I've been enjoying revisiting the Magnavox Odyssey^2 library of late, so this week I reached randomly into the as-yet-unplayed collection once again, and came up with Volleyball! (The exclamation point belongs to Magnavox, not me. Most of the Odyssey^2 library was named using this built-in punctuation, perhaps in an attempt to trick the press into giving the system breathlessly enthusiastic coverage.)
Volleyball! was not one of the keyboard-equipped Odyssey^2 console's launch titles -- it came along a year or two later, in 1980, and unlike Magnavox's earlier sports contests, its 2K program manages to support one-player, two-player, and no-player exhibition modes, depending on whether anyone touches either joystick controller after the game's single option is selected for play. Of course, the game still uses the system's standard "men" -- these built-in sprites conserved cartridge memory at the expense of graphical variety.
Unfortunately, Volleyball!'s gameplay is basically a dressed-up version of Pong, with a paddle made up of six players that move in unison, except when a team is serving or celebrating a point scored. The player moves the whole team around as a block, trying to intercept the ball and knock it back over the net for the opposing team to contend with.
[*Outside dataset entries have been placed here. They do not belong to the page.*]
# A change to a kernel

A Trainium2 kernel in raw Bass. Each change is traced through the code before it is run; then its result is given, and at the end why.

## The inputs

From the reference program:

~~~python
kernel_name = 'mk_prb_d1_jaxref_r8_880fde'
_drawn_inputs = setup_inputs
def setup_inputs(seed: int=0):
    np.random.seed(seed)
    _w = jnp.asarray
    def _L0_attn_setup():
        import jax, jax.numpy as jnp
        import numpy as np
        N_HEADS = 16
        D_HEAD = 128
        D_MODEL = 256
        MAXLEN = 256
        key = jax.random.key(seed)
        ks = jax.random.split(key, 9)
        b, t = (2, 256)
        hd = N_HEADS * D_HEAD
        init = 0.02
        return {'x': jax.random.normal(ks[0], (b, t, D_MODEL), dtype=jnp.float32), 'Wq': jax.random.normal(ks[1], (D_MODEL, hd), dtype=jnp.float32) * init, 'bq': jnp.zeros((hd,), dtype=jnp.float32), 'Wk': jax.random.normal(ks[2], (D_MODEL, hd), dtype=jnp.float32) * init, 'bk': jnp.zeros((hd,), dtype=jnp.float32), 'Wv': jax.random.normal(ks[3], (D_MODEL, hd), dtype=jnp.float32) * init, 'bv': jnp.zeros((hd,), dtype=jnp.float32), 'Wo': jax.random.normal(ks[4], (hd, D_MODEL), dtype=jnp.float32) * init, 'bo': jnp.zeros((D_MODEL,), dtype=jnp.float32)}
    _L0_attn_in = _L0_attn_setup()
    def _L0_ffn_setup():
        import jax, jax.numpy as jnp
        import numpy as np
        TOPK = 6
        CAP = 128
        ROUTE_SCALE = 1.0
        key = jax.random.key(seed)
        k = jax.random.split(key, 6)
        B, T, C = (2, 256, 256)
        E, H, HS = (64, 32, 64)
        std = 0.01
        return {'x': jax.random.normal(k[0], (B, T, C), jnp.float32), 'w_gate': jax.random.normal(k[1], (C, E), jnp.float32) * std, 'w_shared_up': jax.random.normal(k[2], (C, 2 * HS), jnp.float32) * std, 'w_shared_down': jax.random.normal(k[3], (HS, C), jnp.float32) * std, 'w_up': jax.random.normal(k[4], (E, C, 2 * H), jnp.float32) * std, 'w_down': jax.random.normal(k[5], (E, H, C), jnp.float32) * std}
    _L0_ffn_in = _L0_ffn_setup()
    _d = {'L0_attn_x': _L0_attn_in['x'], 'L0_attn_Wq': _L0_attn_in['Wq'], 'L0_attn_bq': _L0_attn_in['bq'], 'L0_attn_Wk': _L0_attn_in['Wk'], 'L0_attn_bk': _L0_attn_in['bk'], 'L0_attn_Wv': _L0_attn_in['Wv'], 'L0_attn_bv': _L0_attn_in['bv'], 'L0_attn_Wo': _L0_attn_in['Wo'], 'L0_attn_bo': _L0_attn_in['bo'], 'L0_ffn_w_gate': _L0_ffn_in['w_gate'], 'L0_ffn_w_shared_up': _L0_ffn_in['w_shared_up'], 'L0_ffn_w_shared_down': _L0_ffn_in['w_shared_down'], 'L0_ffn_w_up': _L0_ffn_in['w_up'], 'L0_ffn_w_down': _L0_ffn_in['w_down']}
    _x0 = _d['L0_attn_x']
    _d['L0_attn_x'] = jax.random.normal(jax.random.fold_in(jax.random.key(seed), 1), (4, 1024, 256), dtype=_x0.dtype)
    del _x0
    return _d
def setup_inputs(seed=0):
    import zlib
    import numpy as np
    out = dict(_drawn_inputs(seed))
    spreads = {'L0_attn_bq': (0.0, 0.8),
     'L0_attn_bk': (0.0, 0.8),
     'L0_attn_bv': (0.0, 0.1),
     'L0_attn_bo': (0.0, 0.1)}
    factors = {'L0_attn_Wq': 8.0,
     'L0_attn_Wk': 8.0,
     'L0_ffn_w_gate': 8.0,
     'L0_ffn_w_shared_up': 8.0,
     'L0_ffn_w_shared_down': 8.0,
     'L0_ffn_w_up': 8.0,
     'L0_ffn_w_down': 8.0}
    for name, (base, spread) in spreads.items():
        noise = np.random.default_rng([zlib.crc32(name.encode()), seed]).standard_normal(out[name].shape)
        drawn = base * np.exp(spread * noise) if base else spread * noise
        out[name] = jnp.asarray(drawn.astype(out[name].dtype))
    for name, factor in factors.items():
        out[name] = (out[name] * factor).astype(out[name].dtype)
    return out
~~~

The players change orientation to watch the ball, in precise columnar unison; it's a nice little graphical touch with no real impact on gameplay.
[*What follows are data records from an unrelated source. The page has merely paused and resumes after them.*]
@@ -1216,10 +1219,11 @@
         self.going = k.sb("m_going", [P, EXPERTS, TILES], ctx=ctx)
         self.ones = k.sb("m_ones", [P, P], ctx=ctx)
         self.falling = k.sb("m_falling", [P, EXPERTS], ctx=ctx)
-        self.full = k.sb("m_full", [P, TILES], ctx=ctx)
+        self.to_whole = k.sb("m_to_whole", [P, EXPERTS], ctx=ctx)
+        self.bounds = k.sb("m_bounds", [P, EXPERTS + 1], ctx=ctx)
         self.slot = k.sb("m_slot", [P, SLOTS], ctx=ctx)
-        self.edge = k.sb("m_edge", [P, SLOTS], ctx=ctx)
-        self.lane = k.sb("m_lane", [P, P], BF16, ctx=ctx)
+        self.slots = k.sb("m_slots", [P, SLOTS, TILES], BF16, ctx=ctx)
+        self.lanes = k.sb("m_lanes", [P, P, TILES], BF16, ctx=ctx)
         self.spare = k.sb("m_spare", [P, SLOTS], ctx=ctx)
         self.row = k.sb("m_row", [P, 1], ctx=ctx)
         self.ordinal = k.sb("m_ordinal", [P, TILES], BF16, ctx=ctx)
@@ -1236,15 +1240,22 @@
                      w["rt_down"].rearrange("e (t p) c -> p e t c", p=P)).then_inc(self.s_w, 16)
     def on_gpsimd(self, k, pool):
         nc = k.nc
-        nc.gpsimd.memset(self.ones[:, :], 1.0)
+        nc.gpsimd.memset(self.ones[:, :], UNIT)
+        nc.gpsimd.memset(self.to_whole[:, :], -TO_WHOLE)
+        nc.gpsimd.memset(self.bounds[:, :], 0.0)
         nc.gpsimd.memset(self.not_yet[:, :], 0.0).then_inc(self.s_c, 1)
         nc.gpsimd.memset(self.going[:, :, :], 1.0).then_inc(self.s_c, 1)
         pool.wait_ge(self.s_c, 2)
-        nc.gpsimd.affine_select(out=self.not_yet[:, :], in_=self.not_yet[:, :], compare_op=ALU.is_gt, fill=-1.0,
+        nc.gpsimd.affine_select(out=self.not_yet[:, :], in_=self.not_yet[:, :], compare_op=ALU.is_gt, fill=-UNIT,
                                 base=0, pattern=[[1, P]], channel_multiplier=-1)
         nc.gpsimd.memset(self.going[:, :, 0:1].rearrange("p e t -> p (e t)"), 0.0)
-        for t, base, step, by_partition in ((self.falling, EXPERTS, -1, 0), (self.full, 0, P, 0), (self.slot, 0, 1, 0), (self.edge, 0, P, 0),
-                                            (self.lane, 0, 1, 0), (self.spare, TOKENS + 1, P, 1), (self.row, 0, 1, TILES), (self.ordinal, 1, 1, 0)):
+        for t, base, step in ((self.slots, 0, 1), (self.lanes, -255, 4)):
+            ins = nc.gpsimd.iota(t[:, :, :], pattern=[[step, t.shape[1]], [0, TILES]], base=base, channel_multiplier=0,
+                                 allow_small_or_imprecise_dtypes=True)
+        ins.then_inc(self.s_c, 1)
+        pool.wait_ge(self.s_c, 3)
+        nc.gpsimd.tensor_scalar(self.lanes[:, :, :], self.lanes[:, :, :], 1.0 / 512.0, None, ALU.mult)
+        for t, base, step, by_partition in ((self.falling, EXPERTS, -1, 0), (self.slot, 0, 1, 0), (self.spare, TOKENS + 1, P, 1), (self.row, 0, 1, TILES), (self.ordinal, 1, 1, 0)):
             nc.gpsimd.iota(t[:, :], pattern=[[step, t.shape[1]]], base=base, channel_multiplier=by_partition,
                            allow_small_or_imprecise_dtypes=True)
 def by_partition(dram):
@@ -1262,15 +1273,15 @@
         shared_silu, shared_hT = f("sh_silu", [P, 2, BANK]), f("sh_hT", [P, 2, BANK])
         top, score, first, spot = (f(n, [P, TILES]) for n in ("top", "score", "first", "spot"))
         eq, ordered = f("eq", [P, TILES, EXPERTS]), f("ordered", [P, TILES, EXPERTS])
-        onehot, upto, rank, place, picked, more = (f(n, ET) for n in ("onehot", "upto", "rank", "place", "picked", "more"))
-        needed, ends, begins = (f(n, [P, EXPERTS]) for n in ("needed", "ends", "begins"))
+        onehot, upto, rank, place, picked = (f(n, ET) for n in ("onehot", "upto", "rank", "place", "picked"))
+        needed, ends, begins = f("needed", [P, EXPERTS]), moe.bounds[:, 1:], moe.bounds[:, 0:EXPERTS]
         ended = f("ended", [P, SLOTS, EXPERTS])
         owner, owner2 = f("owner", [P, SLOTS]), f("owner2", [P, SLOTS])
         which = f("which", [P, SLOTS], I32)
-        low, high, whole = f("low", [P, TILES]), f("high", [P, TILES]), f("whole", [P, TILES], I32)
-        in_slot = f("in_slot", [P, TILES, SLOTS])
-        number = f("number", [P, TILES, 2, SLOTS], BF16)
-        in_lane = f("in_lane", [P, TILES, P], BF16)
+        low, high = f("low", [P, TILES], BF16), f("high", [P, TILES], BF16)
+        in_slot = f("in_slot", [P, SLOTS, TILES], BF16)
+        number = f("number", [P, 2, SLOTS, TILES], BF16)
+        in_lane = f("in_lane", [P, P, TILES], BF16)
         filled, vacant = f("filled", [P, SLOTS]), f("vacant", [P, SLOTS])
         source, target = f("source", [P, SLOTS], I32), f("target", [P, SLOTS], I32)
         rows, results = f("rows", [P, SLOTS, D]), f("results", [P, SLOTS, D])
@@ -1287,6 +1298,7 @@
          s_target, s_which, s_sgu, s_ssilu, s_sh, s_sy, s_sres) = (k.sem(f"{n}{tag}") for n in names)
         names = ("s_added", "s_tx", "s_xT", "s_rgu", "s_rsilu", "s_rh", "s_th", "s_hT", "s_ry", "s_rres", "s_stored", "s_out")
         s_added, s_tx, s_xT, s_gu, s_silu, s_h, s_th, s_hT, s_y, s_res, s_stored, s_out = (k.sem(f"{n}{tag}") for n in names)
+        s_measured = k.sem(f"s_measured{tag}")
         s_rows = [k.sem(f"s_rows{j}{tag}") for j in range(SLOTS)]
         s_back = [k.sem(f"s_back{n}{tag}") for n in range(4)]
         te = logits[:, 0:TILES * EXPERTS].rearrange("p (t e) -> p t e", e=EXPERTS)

A few concessions are made to improve the game's resemblance to the actual sport -- the action button can be used to "spike" the ball, but all it really does is speed it up, which more often than not causes the ball to bounce off the solid net and sink to the bottom of the aggressive player's own side. The player can put "english" on the ball by intercepting it while in motion, which would be strategically useful if not for the fact that if the player is NOT moving when the ball is contacted, it's counted as a miss and the ball must be salvaged by a moving teammate as quickly as possible. So the player really has no choice but to stay in constant motion, and hope the ball gets knocked somewhere where the other team cannot return it.
The biggest problem with Volleyball! is its odd perspective -- the net is not rendered as a line across the court over which the ball can pass, but as a solid barrier with a gap at the top. The players hover and float on either side, and the effect resembles two six-member swim teams tossing a ball back and forth over a concrete wall. The ball casts no shadow, so this mixture of 2-D perspectives makes the game more playable than it might otherwise have been, but it's still a visually jarring and play-limiting design.
One has to give Magnavox some credit for bringing a volleyball game to market before either Atari or Mattel, and for adding much-needed single-player support to this game. But Volleyball!'s resemblance to actual volleyball is not much better than the "volleyball" modes of the early dedicated ball-and-paddle Odyssey units. It's just too simplistic in the end -- something a whole series of exclamation points could not have disguised.